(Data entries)
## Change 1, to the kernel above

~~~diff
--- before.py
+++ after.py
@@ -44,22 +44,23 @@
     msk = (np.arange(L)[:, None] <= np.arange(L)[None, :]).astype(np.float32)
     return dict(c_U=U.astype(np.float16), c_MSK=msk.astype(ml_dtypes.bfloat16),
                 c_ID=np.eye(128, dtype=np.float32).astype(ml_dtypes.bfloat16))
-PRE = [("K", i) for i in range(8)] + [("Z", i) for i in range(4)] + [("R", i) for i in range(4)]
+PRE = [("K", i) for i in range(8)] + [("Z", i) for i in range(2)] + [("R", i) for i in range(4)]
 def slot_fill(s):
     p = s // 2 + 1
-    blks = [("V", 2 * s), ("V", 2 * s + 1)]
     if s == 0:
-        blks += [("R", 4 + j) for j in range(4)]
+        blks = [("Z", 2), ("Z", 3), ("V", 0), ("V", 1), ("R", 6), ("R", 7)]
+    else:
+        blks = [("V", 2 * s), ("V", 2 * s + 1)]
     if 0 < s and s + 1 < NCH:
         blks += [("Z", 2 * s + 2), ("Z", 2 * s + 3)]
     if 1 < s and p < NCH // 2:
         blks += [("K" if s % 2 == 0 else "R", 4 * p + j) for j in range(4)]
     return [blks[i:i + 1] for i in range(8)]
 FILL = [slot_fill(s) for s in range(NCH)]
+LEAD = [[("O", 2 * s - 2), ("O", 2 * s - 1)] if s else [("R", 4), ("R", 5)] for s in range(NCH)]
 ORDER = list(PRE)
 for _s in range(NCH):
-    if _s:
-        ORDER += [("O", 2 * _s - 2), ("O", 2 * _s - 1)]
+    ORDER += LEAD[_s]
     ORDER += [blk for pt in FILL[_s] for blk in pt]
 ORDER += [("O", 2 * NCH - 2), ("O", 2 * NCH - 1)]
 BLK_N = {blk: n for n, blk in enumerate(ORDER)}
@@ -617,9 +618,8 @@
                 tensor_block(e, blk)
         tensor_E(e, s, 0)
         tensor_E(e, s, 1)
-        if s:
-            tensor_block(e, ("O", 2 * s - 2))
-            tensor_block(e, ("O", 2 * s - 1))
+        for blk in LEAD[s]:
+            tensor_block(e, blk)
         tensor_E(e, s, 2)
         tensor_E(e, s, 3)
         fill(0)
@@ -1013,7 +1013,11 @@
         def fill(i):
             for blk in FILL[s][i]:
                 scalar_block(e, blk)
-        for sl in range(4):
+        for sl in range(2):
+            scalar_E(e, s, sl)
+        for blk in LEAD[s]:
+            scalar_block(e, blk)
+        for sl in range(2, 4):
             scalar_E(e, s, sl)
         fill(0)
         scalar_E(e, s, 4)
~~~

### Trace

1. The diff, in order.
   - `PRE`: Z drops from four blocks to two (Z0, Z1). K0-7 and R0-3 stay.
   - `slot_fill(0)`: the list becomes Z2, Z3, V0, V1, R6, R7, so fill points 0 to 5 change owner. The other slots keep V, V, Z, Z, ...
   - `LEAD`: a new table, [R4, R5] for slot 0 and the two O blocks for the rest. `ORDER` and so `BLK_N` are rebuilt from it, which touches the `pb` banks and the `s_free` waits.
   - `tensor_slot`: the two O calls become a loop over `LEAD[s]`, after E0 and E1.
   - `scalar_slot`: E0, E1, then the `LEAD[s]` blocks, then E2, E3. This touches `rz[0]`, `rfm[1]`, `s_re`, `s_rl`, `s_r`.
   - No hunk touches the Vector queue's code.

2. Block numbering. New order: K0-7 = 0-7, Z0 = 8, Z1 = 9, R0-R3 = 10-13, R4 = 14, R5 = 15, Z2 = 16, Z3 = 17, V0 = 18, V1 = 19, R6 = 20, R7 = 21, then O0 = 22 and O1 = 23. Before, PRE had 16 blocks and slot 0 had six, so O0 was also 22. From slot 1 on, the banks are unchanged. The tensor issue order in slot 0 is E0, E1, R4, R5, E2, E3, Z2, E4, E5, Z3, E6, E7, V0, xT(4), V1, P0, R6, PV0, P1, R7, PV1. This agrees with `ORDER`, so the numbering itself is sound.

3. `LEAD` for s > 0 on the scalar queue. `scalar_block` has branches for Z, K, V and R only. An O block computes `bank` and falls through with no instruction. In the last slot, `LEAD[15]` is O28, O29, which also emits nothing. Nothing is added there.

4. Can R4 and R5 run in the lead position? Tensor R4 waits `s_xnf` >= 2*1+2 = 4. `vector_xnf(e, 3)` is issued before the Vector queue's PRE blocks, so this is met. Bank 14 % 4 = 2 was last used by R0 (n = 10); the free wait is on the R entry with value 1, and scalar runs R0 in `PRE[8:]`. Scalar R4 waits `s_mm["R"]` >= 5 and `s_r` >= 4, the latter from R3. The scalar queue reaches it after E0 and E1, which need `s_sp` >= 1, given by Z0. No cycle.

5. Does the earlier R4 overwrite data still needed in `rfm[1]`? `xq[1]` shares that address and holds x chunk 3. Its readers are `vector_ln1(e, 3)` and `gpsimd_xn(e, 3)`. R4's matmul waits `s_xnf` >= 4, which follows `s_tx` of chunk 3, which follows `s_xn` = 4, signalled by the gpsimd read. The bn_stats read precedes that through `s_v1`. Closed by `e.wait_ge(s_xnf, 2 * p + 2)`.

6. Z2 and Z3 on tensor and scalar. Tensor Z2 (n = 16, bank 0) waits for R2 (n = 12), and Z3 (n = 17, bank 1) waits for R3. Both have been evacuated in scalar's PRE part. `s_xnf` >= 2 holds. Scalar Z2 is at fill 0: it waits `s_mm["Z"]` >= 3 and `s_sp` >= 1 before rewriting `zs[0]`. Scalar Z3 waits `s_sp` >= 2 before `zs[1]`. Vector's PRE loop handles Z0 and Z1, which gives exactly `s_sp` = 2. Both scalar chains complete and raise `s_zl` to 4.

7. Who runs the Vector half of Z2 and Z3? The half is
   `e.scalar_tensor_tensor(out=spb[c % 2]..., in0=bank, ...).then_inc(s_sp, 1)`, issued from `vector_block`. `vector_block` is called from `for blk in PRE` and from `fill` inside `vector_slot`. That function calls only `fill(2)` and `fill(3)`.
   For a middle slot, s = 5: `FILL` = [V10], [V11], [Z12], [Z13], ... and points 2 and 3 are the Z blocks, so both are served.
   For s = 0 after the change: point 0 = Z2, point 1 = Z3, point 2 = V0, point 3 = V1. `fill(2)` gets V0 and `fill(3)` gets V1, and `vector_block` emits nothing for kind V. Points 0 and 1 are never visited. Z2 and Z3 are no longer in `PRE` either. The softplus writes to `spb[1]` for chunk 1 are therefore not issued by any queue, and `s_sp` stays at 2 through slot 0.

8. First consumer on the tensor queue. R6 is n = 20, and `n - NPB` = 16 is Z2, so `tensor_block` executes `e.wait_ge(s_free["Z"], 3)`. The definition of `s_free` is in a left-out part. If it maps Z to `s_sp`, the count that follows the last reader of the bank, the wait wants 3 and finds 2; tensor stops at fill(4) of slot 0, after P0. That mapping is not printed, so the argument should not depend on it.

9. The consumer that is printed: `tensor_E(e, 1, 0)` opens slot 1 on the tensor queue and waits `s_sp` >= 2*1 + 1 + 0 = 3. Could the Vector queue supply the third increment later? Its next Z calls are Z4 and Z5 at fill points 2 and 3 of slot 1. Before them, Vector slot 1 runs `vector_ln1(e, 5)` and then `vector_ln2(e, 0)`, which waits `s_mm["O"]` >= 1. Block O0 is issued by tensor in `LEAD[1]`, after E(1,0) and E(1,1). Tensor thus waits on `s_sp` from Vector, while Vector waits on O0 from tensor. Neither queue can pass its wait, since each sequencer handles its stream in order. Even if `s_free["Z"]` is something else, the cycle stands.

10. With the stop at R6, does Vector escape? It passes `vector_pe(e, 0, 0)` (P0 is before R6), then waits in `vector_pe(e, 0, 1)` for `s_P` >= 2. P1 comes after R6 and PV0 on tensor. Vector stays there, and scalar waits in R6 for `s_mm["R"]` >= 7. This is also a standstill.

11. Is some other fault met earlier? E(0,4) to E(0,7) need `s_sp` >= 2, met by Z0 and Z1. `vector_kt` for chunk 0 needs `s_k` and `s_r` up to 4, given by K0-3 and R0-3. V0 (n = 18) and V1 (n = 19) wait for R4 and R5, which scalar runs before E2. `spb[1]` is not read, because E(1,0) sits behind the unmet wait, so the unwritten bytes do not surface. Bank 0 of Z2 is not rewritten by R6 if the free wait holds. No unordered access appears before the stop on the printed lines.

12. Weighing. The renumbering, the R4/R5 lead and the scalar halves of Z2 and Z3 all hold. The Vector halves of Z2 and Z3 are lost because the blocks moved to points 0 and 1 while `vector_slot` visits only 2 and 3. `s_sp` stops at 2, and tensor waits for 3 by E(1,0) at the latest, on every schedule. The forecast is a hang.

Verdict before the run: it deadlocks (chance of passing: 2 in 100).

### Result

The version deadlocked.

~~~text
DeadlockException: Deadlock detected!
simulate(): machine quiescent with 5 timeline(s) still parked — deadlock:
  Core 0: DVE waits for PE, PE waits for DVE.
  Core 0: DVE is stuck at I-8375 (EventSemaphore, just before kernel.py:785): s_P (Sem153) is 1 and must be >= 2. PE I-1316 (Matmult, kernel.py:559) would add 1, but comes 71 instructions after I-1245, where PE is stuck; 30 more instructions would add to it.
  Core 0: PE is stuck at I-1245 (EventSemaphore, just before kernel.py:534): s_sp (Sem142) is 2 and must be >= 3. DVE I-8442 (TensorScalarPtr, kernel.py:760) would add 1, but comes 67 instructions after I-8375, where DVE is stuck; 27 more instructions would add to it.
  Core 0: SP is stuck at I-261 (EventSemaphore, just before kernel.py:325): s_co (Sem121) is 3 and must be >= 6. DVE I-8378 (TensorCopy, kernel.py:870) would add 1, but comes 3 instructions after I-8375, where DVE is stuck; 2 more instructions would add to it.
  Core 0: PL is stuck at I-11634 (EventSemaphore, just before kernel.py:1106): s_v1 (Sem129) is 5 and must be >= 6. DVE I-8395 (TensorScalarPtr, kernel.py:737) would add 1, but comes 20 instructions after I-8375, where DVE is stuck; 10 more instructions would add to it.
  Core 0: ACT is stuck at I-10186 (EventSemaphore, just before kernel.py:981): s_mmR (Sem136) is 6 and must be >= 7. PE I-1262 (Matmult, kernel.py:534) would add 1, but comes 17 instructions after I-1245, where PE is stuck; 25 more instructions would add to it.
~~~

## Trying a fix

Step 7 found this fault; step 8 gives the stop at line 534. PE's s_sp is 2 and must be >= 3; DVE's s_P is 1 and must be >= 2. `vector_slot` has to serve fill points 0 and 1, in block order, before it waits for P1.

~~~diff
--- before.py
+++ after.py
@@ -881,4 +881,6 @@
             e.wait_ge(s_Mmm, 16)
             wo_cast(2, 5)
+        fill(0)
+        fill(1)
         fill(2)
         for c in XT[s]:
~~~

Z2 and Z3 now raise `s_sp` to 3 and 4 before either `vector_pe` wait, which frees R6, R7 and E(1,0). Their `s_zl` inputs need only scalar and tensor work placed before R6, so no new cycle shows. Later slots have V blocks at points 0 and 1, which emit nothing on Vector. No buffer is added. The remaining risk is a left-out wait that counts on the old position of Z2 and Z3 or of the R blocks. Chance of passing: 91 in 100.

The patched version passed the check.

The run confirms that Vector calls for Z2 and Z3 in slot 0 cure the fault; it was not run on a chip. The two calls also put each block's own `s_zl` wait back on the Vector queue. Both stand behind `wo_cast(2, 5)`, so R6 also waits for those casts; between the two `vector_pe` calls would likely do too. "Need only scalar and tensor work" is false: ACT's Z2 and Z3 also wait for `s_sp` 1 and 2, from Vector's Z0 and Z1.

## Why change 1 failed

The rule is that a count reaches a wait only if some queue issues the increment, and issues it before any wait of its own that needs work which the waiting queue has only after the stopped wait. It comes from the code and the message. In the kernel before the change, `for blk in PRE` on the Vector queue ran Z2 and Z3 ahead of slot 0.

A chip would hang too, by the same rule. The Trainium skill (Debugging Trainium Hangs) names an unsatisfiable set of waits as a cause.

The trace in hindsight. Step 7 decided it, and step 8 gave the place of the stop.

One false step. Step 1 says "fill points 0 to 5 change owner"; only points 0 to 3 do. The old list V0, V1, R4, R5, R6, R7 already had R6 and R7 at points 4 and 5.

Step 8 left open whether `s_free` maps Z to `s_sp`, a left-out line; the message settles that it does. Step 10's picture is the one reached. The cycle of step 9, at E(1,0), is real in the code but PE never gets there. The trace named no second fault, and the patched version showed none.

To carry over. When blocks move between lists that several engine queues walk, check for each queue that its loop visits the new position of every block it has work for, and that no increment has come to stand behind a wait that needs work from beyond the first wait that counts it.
...
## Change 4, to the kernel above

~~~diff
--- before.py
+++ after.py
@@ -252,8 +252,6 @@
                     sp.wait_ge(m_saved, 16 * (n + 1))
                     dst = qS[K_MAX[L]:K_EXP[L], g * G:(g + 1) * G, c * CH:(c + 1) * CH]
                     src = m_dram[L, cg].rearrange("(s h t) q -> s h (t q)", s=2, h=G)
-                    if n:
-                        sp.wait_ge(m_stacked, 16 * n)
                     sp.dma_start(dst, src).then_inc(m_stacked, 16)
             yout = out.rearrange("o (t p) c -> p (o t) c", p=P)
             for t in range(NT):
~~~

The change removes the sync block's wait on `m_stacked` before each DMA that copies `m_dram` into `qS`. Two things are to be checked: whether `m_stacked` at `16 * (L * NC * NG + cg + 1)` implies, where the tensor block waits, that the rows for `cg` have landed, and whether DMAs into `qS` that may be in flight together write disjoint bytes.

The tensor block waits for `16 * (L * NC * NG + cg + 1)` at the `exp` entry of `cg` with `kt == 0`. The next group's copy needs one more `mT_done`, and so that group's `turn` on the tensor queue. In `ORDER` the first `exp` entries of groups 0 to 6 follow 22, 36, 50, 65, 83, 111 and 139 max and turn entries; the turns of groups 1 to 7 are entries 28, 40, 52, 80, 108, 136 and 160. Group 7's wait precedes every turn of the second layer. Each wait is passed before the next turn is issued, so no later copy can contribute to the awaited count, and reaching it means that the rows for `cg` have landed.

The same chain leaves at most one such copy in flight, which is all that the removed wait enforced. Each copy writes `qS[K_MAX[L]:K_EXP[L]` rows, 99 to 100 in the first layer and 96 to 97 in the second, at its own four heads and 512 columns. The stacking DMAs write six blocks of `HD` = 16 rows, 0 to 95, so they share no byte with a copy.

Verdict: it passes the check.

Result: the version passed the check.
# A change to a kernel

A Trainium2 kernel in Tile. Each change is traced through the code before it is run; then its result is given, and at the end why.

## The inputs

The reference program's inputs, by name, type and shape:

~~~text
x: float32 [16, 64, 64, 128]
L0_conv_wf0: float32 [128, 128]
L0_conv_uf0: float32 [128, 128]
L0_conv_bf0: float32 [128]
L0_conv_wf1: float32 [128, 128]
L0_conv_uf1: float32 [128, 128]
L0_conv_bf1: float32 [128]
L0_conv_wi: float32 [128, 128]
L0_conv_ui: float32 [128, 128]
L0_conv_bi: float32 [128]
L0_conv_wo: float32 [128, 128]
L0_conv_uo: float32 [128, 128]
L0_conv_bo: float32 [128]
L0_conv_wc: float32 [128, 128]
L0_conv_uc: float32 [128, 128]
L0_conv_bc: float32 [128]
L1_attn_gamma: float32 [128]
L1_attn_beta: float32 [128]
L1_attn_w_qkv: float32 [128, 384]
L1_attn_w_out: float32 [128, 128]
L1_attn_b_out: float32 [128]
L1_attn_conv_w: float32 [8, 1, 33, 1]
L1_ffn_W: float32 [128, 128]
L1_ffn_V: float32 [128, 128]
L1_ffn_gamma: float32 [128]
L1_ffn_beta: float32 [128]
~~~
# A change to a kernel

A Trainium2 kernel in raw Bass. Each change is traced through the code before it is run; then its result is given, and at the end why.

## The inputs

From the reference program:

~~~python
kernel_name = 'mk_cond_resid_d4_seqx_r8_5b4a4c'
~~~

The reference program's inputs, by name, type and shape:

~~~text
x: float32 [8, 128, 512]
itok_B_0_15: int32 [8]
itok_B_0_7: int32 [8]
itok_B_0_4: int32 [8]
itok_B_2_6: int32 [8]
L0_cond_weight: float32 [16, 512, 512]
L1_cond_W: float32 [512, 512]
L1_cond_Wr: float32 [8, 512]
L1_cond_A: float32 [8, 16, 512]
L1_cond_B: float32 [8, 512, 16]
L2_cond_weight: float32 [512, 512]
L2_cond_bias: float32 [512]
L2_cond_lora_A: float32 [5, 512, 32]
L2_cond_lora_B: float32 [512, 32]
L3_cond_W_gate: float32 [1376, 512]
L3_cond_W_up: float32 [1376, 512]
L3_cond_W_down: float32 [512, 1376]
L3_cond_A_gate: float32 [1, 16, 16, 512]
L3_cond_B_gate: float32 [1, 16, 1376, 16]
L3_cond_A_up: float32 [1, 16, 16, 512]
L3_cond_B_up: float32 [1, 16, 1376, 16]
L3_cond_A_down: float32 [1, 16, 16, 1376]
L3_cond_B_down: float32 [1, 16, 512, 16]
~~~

TASK STATEMENT: Copy out each line of the records that holds the string "stays".

ANSWER BELOW:
   For s = 0 after the change: point 0 = Z2, point 1 = Z3, point 2 = V0, point 3 = V1. `fill(2)` gets V0 and `fill(3)` gets V1, and `vector_block` emits nothing for kind V. Points 0 and 1 are never visited. Z2 and Z3 are no longer in `PRE` either. The softplus writes to `spb[1]` for chunk 1 are therefore not issued by any queue, and `s_sp` stays at 2 through slot 0.
10. With the stop at R6, does Vector escape? It passes `vector_pe(e, 0, 0)` (P0 is before R6), then waits in `vector_pe(e, 0, 1)` for `s_P` >= 2. P1 comes after R6 and PV0 on tensor. Vector stays there, and scalar waits in R6 for `s_mm["R"]` >= 7. This is also a standstill.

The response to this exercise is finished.